In the down section of an Ecto migration, the goal is to select a Plan and set the user_id on it.
The migration runs, no errors are raised, but the user_id in the database is NULL.
The reduced code is as follows:
# …
def down do
# …
plan = Repo.get!(Plan, plan_id)
IO.inspect(plan)
changeset =
plan
|> Ecto.Changeset.change(user_id: 42)
IO.inspect(changeset)
changeset
|> Repo.update!
|> IO.inspect()
# …
end
The inspected output is as follows:
15:07:23.218 [debug] QUERY OK source="plans" db=0.9ms decode=8.7ms
SELECT p0."id", p0."client_id", p0."details", p0."inserted_at", p0."updated_at" FROM "plans" AS p0 WHERE (p0."id" = $1) [17]
%Plan{__meta__: #Ecto.Schema.Metadata<:loaded, "plans">,
client: #Ecto.Association.NotLoaded<association :client is not loaded>,
client_id: 1, id: 17, inserted_at: #Ecto.DateTime<2016-11-24 18:06:43>,
details: […],
updated_at: #Ecto.DateTime<2016-12-14 19:48:44>}
#Ecto.Changeset<action: nil, changes: %{user_id: 42}, errors: [],
data: #Plan<>, valid?: true>
%{__meta__: #Ecto.Schema.Metadata<:loaded, "plans">,
__struct__: Plan,
client: #Ecto.Association.NotLoaded<association :client is not loaded>,
client_id: 1, id: 17, inserted_at: #Ecto.DateTime<2016-11-24 18:06:43>,
details: […],
updated_at: #Ecto.DateTime<2016-12-14 19:48:44>,
user_id: 42}
The struct returned by update! at this point is not a %Plan{} struct anymore, but a "simple" %{} map, that doesn't get persisted.
Using the :force option that update! has
# …
changeset
|> Repo.update!(force: true)
|> inspector
# …
The update is forced, but the query confirms that the user_id change in the changeset is lost:
15:27:35.292 [debug] QUERY OK db=0.6ms
UPDATE "plans" SET "updated_at" = $1 WHERE "id" = $2 [{{2016, 12, 14}, {20, 27, 35, 0}}, 17]
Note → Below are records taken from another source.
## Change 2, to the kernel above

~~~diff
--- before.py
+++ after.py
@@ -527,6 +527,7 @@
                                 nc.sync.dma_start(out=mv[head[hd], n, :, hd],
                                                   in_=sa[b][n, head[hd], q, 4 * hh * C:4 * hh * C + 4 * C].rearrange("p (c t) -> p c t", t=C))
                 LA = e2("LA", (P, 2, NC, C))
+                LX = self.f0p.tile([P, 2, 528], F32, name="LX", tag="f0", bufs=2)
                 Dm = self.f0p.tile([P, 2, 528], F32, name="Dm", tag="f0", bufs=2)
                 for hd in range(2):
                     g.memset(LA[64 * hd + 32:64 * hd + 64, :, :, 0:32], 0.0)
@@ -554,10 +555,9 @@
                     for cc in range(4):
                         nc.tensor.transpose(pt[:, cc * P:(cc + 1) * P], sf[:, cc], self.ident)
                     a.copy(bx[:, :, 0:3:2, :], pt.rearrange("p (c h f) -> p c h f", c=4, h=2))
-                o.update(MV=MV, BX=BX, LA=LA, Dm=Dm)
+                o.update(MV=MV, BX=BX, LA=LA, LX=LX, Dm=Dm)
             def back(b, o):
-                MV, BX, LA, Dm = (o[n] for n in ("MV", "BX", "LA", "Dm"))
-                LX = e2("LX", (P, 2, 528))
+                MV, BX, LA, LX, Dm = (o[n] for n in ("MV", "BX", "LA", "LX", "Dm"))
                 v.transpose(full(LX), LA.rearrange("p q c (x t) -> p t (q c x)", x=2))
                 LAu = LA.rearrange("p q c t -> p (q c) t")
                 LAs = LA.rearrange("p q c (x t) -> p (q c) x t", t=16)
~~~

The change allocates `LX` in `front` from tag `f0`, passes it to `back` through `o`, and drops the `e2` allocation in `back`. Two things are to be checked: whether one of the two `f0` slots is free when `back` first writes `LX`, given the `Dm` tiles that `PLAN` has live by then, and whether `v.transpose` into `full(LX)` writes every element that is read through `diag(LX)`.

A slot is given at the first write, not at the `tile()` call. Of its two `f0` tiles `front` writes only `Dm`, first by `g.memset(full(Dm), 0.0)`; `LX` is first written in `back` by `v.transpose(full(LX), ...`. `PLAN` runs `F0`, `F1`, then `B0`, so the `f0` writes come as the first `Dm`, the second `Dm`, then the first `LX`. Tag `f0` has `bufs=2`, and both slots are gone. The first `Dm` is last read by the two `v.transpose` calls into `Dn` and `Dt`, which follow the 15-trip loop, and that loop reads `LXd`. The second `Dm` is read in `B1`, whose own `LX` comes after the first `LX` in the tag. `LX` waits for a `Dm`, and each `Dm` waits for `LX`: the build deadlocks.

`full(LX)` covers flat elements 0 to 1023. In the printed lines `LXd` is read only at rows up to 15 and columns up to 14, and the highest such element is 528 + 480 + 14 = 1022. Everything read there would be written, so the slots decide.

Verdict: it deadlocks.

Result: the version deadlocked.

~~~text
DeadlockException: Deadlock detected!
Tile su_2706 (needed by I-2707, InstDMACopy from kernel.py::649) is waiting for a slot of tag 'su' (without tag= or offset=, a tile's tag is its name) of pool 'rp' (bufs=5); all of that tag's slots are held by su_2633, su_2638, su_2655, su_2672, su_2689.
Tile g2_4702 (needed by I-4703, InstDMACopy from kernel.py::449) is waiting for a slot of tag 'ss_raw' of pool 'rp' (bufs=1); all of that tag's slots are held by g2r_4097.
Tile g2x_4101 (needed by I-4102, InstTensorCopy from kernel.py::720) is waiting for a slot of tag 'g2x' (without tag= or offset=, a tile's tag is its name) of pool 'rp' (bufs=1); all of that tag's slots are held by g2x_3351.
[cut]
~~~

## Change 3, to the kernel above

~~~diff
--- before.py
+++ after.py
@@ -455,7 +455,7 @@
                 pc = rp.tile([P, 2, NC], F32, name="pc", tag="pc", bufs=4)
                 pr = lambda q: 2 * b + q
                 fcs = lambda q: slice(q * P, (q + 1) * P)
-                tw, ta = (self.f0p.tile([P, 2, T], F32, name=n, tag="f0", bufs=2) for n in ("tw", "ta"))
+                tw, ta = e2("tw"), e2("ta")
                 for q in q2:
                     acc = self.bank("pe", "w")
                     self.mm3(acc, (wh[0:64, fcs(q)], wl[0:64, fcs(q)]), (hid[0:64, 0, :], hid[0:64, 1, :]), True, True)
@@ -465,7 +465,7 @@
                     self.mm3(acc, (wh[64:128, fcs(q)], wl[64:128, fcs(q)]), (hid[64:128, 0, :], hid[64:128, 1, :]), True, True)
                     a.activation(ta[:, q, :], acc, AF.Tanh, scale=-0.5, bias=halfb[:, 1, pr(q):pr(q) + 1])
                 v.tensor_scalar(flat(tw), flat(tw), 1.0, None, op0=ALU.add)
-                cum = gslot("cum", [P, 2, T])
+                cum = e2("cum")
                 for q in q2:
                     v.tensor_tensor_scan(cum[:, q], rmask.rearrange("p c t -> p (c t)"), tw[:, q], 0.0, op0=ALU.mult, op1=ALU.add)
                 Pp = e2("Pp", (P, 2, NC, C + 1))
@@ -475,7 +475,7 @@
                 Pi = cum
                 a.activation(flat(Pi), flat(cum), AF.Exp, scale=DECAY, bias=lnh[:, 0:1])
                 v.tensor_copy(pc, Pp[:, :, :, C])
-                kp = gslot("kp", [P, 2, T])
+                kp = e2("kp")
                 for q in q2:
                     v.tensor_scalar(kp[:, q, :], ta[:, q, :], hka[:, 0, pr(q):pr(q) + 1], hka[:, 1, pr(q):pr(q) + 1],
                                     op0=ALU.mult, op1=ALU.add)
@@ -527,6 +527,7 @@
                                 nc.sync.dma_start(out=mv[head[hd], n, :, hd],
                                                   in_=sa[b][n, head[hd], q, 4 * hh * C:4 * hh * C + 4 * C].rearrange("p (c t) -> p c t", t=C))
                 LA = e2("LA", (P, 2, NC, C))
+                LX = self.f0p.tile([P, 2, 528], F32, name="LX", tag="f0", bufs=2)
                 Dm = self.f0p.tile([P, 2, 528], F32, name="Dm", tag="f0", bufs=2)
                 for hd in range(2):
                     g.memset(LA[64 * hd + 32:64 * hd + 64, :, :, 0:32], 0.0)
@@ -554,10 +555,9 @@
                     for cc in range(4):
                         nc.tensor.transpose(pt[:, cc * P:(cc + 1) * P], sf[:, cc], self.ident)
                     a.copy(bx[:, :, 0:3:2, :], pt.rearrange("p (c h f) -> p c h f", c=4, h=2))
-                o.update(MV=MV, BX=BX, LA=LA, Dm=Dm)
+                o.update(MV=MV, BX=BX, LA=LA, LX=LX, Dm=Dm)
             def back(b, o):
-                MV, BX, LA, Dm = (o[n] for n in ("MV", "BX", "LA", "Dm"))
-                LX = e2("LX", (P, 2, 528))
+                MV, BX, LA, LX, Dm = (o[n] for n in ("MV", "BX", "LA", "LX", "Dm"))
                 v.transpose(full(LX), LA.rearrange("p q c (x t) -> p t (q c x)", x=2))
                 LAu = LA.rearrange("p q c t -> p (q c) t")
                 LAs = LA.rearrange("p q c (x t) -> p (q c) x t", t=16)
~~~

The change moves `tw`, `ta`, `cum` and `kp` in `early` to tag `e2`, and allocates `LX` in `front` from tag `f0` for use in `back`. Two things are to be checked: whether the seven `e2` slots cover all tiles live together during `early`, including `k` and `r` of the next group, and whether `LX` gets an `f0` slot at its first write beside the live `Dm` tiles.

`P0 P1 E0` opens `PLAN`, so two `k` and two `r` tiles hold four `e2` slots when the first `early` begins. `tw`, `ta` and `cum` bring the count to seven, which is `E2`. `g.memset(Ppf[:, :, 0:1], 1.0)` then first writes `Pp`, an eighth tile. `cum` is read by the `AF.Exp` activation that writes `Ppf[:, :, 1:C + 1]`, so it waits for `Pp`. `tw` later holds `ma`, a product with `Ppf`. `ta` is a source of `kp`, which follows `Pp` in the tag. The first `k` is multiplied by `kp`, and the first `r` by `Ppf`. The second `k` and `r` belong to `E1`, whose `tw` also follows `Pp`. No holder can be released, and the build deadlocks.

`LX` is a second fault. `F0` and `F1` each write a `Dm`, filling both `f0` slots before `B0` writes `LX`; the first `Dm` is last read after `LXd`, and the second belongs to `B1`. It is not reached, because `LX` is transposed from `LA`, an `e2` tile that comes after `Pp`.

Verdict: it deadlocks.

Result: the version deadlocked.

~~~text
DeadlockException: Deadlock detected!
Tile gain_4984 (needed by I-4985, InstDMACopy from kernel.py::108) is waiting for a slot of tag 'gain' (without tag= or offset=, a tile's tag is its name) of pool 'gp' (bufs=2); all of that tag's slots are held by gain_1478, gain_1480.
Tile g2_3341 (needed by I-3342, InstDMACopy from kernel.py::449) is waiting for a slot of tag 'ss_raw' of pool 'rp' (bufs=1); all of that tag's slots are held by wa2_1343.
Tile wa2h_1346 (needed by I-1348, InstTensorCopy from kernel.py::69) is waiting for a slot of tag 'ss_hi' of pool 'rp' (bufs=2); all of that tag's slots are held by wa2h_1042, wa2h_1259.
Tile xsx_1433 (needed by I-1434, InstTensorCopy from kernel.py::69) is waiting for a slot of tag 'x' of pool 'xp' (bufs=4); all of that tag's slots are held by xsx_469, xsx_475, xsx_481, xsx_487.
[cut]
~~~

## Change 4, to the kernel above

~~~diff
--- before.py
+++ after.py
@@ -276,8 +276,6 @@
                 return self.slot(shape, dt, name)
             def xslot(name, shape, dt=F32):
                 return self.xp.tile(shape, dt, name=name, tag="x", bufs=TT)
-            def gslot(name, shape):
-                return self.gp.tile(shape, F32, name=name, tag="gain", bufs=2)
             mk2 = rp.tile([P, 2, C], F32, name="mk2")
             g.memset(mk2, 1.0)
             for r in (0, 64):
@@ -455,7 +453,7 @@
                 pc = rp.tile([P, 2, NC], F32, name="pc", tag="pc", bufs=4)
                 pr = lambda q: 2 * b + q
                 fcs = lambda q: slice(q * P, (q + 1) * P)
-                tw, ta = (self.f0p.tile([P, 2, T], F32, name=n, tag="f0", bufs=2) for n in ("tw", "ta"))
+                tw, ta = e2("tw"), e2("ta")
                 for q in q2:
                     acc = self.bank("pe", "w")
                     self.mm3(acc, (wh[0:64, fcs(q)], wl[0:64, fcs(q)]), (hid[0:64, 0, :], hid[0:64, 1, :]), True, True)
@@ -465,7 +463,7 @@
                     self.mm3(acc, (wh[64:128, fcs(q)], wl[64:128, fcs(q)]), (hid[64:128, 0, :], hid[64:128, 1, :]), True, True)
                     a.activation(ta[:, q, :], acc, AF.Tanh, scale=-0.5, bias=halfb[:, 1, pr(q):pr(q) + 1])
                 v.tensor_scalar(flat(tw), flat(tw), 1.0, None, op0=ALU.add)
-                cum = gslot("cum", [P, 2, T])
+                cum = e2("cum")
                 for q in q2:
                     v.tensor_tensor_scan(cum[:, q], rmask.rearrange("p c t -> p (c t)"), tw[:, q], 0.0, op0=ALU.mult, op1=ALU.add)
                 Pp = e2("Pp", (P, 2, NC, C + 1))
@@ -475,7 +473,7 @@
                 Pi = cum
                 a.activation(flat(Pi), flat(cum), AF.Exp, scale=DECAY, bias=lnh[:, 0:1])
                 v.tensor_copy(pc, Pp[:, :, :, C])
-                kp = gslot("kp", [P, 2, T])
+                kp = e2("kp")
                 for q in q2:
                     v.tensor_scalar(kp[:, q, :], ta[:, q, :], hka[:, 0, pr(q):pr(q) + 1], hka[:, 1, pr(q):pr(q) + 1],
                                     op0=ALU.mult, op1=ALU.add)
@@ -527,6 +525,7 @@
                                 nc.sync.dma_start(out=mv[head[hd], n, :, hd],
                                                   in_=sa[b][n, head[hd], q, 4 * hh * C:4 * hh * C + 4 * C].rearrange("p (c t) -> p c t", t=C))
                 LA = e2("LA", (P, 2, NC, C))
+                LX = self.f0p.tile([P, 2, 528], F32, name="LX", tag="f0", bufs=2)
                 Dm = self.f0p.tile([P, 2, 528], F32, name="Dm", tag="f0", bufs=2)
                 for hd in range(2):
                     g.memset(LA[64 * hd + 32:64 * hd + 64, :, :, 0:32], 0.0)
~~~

%{__meta__: #Ecto.Schema.Metadata<:loaded, "plans">,
# …
.update! either
@mariusbutuc I noticed that you don't have user_id on the Plan struct when doing the 1st inspect - there's a client_id there though. Perhaps you're missing user_id on your schema definition?
@wojtekmach you're totally right!
The purpose of this migration is to extract a Client concept out of User, as later there can be different types of Users, with different roles.
So this does change the Plan schema from
schema "plans" do
belongs_to :user, User
embeds_many :details, Detail
timestamps()
end
to
schema "plans" do
belongs_to :client, Client
# …
end
Is there an easy way to do such a rollback, that includes making the original connections in the data? Or, for rollback, we can't change the schema? Is making 2 migrations / 2 commits the way to go for something like this?
First thoughts - don't use schemas in migrations. You're going to have a really bad time when you change your schemas - suddenly every migration is broken! Use the schemaless features of ecto.
Another issue I see is that we should verify that a field passed on change is actually in the schema.
I will expand later.
Another issue I see is that we should verify that a field passed on change is actually in the schema.
Let's open up an issue for it.
Sounds good; closing in favour of #1856 and looking forward to continuing the conversation there.
As for
Use the schemaless features of ecto.
upon a quick search, @josevalim's post on Ecto’s insert_all and schemaless queries came up.
Keeping beginners in mind, is this a good place to learn more about it? Are there other good resources to get up to speed?
@mariusbutuc the Ecto book that article comes can be a good follow up resource from the docs: http://pages.plataformatec.com.br/ebook-whats-new-in-ecto-2-0
@michalmuskala should we include the book in the README / Ecto docs?
I don't see anything wrong with including the book as a resource in the docs.